After years of inaction, the needs of NHS patients who have learning difficulties are at last being addressed in an independent investigation. Simeon Brody looks at what it should include
The government reacted quickly to last week’s Mencap report accusing the health service of “institutional discrimination” against people with learning difficulties.
The report, Death by Indifference, details the cases of six people with learning difficulties who it says died unnecessarily because of a “fundamental lack of understanding and respect towards people with a learning disability”.
Health secretary Patricia Hewitt announced an independent inquiry into the six deaths and any wider national implications on the day the report was launched.
The government says the terms of the inquiry are still being drawn up but national director for Valuing People Rob Greig (pictured right) is keen to make sure it is outcome-focused.
Mencap has welcomed the government’s speedy response. Its head of external relations, David Congdon, says the inquiry must first consider the six deaths identified by the report and establish why they occurred and whether there are common factors.
Congdon is particularly keen to establish evidence of “diagnostic overshadowing” in which all health symptoms are attributed to a person’s disability while their real cause is ignored. He suggests this is a particular problem in terms of identifying pain in people with learning difficulties and not listening to the views of parents or carers.
Congdon says the inquiry should also identify the scale of the problem. “How many people with a learning disability are dying in hospital and elsewhere and how many [deaths] could have been avoided?” he asks. He believes the inquiry must be the wake-up call the health service requires to properly help people with learning difficulties.
Into the gap
The need to address the problem has been known for years but no one has yet got to grips with it, Congdon argues. This is illustrated, he says, by the government’s response last week to the Disability Rights Commission’s 2006 Closing the Gap report on the health inequalities faced by people with mental health problems or learning difficulties.

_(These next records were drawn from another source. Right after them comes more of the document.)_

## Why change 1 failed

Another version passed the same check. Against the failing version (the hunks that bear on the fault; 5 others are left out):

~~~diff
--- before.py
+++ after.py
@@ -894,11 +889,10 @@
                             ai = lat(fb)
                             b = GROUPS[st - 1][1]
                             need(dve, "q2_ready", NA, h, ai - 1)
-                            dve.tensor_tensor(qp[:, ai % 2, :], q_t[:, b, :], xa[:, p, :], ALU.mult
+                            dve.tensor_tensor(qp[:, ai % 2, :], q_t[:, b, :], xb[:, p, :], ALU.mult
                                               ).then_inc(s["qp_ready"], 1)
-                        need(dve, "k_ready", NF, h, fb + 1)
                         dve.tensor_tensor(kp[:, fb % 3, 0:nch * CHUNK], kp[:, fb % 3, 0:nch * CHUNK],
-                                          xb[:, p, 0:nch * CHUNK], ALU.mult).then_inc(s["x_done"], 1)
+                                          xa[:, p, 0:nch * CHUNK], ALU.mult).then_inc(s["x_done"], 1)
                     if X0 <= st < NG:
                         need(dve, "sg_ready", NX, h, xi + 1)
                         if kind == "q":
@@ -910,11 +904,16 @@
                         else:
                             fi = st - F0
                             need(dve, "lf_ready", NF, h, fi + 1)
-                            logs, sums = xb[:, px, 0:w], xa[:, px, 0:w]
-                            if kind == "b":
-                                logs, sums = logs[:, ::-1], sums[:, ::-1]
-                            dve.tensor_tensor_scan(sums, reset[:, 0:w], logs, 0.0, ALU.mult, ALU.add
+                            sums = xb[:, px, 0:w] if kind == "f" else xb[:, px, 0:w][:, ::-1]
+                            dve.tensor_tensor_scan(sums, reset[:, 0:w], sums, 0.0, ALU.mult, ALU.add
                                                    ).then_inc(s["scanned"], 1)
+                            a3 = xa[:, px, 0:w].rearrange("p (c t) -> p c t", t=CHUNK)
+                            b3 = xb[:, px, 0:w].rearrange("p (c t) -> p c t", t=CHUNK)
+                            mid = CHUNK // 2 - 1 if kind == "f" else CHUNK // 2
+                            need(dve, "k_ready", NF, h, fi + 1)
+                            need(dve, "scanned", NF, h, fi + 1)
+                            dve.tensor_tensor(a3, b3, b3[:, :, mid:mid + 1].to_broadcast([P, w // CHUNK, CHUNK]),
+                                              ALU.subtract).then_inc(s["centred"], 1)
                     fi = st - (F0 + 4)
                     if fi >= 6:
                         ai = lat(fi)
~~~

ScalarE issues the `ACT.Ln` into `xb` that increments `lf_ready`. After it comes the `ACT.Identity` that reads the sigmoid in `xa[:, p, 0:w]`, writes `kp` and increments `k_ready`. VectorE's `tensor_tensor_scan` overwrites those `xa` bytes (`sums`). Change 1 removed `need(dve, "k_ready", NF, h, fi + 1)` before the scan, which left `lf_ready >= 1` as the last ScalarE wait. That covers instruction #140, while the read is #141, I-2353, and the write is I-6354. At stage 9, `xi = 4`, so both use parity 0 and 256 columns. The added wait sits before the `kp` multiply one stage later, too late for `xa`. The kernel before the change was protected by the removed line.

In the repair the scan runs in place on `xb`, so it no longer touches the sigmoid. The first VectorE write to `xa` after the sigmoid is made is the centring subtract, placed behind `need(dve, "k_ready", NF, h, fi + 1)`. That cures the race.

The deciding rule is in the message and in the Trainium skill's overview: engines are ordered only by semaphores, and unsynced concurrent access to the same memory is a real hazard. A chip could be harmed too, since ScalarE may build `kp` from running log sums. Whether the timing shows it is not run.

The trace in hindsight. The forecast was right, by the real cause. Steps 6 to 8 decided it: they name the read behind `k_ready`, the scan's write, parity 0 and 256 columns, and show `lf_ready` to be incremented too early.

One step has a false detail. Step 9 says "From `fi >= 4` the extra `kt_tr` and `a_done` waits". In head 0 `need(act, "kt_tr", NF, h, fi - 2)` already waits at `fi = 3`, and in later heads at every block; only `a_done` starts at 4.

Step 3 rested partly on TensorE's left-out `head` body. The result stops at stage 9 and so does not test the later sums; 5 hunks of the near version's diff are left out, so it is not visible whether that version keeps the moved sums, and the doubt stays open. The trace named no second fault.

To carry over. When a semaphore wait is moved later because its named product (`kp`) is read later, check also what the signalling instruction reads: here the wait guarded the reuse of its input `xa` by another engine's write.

This found that people with learning difficulties were less likely than other people to receive important health checks. In its response, the government says it is committed to “regular” checks but Congdon insists it needs to go further and specify annual checks.
Greig says, although the policy commitment is for regular checks, he would view annual checks as being an “appropriate interpretation” of that.
In 2004 the government promised to bring forward proposals for offering all people with learning difficulties such a check in its strategy Building on the Best: Choice, Responsiveness and Equity in the NHS but this hasn’t happened. Alison Giraud-Saunders, co-director of the Foundation for People with Learning Disabilities, believes they must now be prioritised by the inquiry.
“If only people had health problems identified early an awful lot of these very tragic situations would be avoided,” she says.
Giraud-Saunders also suggests the inquiry considers existing good practice, such as the employment of liaison staff to act as a bridge between learning difficulties specialists and hospitals. And she believes there should be a senior member of staff in each primary care trust who is responsible for tackling the health inequalities faced by people with learning difficulties.
People First self-advocacy director Andrew Lee says the training of healthcare staff is at the heart of the problem. He says doctors are in the habit of talking at people with learning difficulties rather than to them. He suggests people with learning difficulties deliver training for people entering healthcare professions.
“For a person with learning difficulties who communicates with pictures or body movement or sounds, what training is given to help individuals identify whether there is a medical problem?” he asks. And Lee says the training must extend to the presentation of medical information in formats people with learning difficulties can understand.
Greig says he would be “highly surprised” if training were not included in the remit of the inquiry and admits the paucity of relevant training is a “matter of concern”.
Doctors lend support to probe
A college spokesperson said the cases seemed to indicate that standard good practice that should apply for any patient was not being adhered to and said she did not disagree with any of the report’s recommendations.
The BMA’s head of science and ethics, Dr Vivienne Nathanson, said: “People with learning disabilities and/or mental health problems have every right to the same level of healthcare as the rest of the population and, as doctors, we believe it is unacceptable for their needs to be ignored.”